Lynch was selected in the second round, the 47th overall pick, by the AFL’s Kansas City Chiefs, a team that had relocated from Dallas, where they were the Texans, in 1963.

“At that time the money in pro sports wasn’t all that great, so I knew I had to begin using that Notre Dame education right away and look for a career beyond football. To be honest, I really couldn’t envision playing much more than three or four years of pro ball.”

Thus began Lynch’s 11-year pro football career, one that lasted much longer than he initially envisioned. Before the end of his rookie season, he slid into a starting linebacker position along with two future Hall of Famers, Willie Lanier and Bobby Bell.

“While I was a middle linebacker at Notre Dame, I moved to right outside linebacker to accommodate Willie, who played in the middle. Bobby played the outside ’backer on the left. I feel so blessed to have played almost my entire career with two of the greatest ever to play the position,” Lynch said.

Lynch’s 11-year pro career bridged the AFL and NFL, with the two leagues merging after the 1969-70 season, the year after the Chiefs became the second and last AFL team to win the Super Bowl, 23-7, over the Minnesota Vikings.

Recalling his Super Bowl moment in New Orleans at Tulane Stadium, Lynch said, “Although we were 12-point underdogs, those who really knew football and had followed us all year and watched our defense really weren’t surprised we won convincingly.”

Life after football

Lynch’s career ended in 1977, with all 11 years being spent in Kansas City, his home today.

“Back when I played, you really couldn’t afford not to look beyond football, so most guys worked another job in the off-season. Pro careers were short, and the money really wasn’t what it is today.

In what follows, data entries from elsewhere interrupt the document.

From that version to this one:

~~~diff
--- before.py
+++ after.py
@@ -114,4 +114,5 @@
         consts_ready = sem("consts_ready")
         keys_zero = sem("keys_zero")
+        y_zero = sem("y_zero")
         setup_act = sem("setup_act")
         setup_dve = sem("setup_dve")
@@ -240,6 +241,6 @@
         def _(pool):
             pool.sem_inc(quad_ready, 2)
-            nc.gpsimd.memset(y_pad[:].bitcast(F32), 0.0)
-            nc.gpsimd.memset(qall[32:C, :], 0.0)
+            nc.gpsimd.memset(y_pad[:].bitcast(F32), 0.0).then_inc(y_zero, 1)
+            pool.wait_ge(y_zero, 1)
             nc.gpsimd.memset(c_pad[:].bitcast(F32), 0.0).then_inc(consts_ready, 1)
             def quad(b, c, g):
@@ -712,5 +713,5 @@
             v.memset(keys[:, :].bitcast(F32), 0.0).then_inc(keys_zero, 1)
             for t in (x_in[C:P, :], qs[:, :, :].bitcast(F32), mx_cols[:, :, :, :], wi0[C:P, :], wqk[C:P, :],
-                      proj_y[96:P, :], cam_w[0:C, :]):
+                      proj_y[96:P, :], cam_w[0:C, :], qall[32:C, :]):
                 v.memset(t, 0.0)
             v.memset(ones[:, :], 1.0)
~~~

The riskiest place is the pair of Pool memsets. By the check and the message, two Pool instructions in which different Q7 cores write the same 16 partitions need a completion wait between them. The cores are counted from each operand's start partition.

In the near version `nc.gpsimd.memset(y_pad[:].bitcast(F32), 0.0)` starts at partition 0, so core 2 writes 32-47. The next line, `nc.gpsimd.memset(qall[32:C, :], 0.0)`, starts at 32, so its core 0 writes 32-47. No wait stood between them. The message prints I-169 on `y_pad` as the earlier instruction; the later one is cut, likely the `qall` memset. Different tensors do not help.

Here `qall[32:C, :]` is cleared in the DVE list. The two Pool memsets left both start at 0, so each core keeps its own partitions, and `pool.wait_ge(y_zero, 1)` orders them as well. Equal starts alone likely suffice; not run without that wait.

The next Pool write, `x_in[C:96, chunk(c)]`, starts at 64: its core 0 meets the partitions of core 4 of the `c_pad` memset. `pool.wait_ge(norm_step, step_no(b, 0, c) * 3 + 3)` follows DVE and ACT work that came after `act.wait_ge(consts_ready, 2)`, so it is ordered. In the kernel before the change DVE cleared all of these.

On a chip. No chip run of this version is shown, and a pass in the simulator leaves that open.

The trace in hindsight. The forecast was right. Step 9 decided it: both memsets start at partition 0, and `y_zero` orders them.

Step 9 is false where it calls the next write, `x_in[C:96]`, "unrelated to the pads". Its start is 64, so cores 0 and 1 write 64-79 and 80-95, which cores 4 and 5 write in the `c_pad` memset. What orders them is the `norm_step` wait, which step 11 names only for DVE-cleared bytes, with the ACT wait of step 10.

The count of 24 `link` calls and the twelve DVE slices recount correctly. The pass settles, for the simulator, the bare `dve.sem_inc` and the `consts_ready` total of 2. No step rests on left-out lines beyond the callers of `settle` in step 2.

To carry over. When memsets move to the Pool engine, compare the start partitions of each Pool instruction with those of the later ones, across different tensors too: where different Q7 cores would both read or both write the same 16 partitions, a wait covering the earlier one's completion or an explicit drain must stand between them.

I suppose now players can’t afford not to make football their 12-month job, but that’s certainly not the way it was in the late ’60s and early ’70s.

In 1973, he became a partner with Daniel Thomas Hogarty in the food-brokerage business, with a primary attention to food-packaging technology. The name of the company is D. Thomas and Associates.

“Now, over 40 years later, we’re still going strong and headquartered in Kansas City with satellite offices all across the country. As it turned out with my career in football, I couldn’t have asked for a better opportunity or a more fulfilling and successful life after football.”

Lynch has been equally blessed, having married his high-school sweetheart, Georgia Quatman. They have two daughters, Megan and Kara; a son, Jake; and nine grandchildren.

Lynch returned to Lima for his 1963 LCC reunion in 2013 on a weekend in which his high-school jersey, No. 17, was retired and remains so impressed both with his hometown and also his old high school.

“I so enjoyed my visit to Lima and was impressed with the changes downtown. It was also gratifying to see that, LCC, while much smaller today than during my time, still has such strong leadership and vision and continues to do such a great job helping to mold its young men and women.”